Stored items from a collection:
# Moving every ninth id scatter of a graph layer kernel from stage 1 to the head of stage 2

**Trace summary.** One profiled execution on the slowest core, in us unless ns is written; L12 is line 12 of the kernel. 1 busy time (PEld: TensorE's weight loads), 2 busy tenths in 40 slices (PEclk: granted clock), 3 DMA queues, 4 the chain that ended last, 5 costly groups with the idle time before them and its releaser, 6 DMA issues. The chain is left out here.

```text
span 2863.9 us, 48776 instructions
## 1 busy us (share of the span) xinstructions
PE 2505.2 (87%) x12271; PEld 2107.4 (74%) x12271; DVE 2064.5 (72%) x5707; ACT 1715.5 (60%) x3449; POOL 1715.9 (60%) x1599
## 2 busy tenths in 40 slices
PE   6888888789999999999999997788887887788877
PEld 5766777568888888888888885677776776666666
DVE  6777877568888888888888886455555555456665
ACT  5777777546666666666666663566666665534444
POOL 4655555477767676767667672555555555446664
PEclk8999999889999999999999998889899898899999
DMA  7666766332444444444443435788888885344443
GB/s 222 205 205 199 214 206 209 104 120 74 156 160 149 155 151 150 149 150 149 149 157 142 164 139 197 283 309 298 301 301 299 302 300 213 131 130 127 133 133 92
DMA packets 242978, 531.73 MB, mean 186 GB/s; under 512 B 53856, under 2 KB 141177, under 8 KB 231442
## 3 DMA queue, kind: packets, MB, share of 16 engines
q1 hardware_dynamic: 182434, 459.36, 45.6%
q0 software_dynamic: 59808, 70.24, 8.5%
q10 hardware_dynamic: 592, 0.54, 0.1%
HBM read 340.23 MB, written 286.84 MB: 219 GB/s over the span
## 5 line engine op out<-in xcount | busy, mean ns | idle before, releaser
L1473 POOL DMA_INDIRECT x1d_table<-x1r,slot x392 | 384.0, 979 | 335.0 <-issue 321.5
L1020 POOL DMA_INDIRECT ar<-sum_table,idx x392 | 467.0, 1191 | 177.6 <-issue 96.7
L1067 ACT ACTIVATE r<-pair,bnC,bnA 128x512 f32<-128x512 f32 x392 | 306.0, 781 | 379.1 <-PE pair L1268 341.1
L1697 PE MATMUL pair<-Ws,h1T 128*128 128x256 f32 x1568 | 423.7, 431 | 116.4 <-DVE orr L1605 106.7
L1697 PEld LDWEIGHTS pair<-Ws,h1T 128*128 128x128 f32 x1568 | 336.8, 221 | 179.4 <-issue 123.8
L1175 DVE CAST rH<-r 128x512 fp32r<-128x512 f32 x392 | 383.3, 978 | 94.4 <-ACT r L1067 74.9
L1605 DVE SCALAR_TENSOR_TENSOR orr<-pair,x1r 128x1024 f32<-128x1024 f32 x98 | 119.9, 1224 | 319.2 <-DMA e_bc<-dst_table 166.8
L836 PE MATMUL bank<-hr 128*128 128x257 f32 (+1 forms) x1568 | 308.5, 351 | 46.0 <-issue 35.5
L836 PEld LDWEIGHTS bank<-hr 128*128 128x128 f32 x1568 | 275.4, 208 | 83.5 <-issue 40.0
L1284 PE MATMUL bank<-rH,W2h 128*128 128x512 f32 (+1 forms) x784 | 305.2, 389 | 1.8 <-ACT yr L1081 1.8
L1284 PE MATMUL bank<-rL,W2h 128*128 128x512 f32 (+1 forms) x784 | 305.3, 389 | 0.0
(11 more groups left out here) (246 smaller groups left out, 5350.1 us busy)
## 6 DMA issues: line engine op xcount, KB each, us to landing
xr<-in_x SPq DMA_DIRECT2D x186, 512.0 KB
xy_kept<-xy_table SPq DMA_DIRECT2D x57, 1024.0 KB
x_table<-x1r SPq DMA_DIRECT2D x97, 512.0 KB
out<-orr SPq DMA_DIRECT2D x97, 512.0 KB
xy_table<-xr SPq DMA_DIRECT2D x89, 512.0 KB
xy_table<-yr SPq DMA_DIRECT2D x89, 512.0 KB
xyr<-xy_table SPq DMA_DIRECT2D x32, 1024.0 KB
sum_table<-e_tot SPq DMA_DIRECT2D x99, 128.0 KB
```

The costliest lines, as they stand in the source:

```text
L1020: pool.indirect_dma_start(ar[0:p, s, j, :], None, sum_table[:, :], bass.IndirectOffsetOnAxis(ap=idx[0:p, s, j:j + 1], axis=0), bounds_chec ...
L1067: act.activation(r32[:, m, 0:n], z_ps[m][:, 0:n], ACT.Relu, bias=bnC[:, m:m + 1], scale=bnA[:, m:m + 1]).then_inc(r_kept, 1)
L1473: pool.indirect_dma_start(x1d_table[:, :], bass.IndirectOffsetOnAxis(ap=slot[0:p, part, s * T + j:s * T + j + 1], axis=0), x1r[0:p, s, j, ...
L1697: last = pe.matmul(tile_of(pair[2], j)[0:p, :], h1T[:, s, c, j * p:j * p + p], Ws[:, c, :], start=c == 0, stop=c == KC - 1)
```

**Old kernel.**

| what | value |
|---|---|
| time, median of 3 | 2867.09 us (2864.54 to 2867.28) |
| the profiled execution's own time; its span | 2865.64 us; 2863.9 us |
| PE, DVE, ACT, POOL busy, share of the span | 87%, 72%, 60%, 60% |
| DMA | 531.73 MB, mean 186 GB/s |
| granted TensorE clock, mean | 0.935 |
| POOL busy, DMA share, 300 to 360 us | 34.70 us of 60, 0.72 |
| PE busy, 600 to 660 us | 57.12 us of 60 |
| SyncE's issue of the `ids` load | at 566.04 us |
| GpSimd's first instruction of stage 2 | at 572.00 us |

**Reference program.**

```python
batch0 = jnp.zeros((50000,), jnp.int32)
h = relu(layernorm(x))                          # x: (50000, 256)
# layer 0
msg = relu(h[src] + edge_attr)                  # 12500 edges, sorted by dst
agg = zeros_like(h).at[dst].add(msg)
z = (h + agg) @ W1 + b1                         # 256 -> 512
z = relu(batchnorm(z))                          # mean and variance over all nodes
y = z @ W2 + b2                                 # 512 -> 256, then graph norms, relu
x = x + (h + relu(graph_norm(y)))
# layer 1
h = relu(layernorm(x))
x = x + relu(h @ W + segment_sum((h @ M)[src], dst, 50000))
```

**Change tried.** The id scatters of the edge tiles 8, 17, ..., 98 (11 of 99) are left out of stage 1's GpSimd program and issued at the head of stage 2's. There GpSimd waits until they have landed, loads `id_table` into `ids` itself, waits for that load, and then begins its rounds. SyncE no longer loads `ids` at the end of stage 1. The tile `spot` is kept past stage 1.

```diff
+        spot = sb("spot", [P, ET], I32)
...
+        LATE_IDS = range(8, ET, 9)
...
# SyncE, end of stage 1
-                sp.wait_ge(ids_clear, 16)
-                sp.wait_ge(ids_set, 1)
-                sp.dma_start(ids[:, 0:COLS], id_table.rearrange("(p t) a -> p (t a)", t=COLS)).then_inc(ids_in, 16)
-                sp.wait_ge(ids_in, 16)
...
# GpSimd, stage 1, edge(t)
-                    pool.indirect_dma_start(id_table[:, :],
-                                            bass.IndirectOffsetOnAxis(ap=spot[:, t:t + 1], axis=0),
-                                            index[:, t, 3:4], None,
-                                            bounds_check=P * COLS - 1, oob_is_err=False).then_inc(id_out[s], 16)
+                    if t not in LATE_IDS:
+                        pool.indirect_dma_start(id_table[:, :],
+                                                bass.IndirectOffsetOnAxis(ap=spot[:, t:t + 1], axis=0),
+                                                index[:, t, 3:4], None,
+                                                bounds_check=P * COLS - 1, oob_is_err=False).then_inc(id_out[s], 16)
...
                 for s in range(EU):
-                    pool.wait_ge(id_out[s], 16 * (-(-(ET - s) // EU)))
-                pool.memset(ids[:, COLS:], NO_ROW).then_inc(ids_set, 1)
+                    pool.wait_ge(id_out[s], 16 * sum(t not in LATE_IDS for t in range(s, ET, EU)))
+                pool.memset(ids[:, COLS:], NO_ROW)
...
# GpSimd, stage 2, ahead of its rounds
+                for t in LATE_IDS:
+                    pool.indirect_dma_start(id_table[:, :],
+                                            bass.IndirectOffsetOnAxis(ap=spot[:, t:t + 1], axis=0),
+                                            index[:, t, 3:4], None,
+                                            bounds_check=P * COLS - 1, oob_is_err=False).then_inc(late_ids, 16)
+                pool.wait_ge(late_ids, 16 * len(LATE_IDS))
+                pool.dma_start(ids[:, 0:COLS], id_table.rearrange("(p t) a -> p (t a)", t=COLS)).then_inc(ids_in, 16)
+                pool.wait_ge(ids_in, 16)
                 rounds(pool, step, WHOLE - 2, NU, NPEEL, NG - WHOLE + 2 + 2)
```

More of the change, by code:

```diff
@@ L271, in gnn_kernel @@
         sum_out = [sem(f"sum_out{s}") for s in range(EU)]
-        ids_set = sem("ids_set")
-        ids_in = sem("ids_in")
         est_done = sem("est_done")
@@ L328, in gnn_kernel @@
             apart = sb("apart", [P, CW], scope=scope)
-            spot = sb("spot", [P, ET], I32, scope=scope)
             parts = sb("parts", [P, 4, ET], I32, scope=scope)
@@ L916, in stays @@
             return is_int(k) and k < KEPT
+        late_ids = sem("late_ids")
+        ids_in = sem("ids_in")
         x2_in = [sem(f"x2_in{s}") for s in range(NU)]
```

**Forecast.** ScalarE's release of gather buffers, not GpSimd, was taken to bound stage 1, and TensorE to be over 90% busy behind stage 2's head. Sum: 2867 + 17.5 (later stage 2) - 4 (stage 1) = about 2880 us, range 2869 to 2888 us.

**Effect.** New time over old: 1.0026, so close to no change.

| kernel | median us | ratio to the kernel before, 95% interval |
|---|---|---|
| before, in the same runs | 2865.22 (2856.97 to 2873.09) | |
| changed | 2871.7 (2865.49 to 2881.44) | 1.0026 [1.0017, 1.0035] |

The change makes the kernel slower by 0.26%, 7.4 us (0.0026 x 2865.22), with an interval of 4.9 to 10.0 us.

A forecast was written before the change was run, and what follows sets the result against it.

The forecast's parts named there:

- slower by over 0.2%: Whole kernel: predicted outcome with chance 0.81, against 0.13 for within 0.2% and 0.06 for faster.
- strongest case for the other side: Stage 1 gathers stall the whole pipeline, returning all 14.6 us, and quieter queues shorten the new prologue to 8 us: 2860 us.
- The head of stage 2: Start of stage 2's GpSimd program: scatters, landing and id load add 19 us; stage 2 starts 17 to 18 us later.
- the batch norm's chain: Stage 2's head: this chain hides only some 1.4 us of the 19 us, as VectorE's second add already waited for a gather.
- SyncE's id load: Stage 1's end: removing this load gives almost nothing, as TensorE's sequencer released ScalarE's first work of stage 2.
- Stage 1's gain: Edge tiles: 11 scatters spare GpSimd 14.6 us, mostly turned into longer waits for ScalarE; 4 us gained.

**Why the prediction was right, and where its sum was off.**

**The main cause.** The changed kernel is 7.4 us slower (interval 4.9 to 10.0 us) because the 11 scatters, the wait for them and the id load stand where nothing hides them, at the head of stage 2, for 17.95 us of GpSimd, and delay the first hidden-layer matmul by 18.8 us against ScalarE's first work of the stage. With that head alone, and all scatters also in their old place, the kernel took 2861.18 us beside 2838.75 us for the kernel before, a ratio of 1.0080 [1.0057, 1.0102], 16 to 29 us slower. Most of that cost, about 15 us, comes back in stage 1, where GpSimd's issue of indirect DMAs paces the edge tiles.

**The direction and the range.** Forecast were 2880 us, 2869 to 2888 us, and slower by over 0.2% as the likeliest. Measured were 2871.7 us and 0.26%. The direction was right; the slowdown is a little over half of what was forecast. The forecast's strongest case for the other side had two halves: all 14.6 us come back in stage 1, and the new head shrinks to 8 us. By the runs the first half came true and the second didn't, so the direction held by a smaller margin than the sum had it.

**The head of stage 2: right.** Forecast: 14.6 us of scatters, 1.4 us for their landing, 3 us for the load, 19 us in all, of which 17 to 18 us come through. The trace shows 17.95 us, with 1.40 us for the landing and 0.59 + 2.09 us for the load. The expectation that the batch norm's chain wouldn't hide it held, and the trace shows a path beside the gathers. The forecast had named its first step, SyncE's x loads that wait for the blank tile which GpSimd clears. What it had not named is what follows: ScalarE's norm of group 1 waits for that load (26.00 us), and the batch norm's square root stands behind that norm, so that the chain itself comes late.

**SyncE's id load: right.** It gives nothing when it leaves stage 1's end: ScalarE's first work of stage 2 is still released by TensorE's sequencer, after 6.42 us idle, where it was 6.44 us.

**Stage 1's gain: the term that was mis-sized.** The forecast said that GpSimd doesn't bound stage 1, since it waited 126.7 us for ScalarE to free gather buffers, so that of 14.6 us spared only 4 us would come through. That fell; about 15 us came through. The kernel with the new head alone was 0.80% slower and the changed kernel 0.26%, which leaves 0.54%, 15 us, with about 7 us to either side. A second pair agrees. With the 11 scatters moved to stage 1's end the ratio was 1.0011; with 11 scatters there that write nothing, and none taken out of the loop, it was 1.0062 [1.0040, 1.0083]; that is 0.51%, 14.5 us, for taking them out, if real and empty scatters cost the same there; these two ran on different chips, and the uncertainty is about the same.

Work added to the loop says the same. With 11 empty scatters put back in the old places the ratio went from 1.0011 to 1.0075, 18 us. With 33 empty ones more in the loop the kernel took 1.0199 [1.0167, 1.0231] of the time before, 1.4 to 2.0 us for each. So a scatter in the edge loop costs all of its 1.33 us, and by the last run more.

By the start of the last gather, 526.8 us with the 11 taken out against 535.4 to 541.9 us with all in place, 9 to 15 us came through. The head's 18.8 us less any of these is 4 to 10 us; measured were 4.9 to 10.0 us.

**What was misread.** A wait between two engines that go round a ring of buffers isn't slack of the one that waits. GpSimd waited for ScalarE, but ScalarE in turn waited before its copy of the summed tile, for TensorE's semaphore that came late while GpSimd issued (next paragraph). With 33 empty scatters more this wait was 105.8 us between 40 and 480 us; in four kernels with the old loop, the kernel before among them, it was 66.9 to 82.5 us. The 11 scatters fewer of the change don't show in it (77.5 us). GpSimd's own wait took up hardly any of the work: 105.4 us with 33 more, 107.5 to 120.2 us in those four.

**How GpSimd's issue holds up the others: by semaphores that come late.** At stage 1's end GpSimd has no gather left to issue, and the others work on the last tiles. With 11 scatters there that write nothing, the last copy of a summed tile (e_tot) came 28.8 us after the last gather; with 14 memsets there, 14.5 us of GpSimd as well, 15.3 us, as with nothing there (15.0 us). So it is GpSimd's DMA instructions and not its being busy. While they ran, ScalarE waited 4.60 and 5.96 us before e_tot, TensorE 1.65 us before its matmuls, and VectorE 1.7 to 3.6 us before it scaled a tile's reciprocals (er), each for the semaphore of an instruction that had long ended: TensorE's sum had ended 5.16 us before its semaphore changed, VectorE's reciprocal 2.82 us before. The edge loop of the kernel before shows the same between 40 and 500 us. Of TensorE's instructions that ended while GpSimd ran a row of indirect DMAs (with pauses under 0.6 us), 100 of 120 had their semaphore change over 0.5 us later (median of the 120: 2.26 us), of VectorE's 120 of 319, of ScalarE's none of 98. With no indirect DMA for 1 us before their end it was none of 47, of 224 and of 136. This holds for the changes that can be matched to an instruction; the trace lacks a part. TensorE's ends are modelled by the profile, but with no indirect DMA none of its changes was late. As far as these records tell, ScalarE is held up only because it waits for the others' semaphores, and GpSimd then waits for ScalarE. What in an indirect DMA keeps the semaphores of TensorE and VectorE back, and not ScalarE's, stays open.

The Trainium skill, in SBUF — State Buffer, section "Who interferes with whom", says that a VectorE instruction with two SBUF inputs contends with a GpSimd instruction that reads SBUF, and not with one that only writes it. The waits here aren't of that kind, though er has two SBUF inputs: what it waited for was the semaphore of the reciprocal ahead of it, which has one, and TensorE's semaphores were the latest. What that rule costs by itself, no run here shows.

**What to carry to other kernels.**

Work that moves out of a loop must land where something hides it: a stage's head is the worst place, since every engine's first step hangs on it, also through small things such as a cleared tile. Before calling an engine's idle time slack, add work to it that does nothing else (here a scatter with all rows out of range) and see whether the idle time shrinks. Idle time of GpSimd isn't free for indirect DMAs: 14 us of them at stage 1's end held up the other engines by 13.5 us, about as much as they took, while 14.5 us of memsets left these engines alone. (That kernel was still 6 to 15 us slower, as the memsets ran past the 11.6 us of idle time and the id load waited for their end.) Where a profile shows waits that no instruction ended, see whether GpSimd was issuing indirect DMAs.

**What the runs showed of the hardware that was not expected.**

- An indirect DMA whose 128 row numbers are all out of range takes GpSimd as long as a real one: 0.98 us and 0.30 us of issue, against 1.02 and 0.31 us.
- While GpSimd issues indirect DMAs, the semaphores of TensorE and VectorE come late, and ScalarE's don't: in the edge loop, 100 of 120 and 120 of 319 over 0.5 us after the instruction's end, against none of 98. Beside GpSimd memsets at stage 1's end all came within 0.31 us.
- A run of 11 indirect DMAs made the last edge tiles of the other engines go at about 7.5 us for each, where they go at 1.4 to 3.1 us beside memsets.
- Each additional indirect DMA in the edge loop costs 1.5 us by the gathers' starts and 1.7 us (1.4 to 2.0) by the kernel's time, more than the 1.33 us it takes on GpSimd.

YOUR OBJECTIVE:
Copy the lines of the data above exactly as written, beginning with the line containing "about the same." and ending with the line containing "in those four.", and leave out all other lines.

RESPONSE:
**Stage 1's gain: the term that was mis-sized.** The forecast said that GpSimd doesn't bound stage 1, since it waited 126.7 us for ScalarE to free gather buffers, so that of 14.6 us spared only 4 us would come through. That fell; about 15 us came through. The kernel with the new head alone was 0.80% slower and the changed kernel 0.26%, which leaves 0.54%, 15 us, with about 7 us to either side. A second pair agrees. With the 11 scatters moved to stage 1's end the ratio was 1.0011; with 11 scatters there that write nothing, and none taken out of the loop, it was 1.0062 [1.0040, 1.0083]; that is 0.51%, 14.5 us, for taking them out, if real and empty scatters cost the same there; these two ran on different chips, and the uncertainty is about the same.

Work added to the loop says the same. With 11 empty scatters put back in the old places the ratio went from 1.0011 to 1.0075, 18 us. With 33 empty ones more in the loop the kernel took 1.0199 [1.0167, 1.0231] of the time before, 1.4 to 2.0 us for each. So a scatter in the edge loop costs all of its 1.33 us, and by the last run more.

By the start of the last gather, 526.8 us with the 11 taken out against 535.4 to 541.9 us with all in place, 9 to 15 us came through. The head's 18.8 us less any of these is 4 to 10 us; measured were 4.9 to 10.0 us.

**What was misread.** A wait between two engines that go round a ring of buffers isn't slack of the one that waits. GpSimd waited for ScalarE, but ScalarE in turn waited before its copy of the summed tile, for TensorE's semaphore that came late while GpSimd issued (next paragraph). With 33 empty scatters more this wait was 105.8 us between 40 and 480 us; in four kernels with the old loop, the kernel before among them, it was 66.9 to 82.5 us. The 11 scatters fewer of the change don't show in it (77.5 us). GpSimd's own wait took up hardly any of the work: 105.4 us with 33 more, 107.5 to 120.2 us in those four.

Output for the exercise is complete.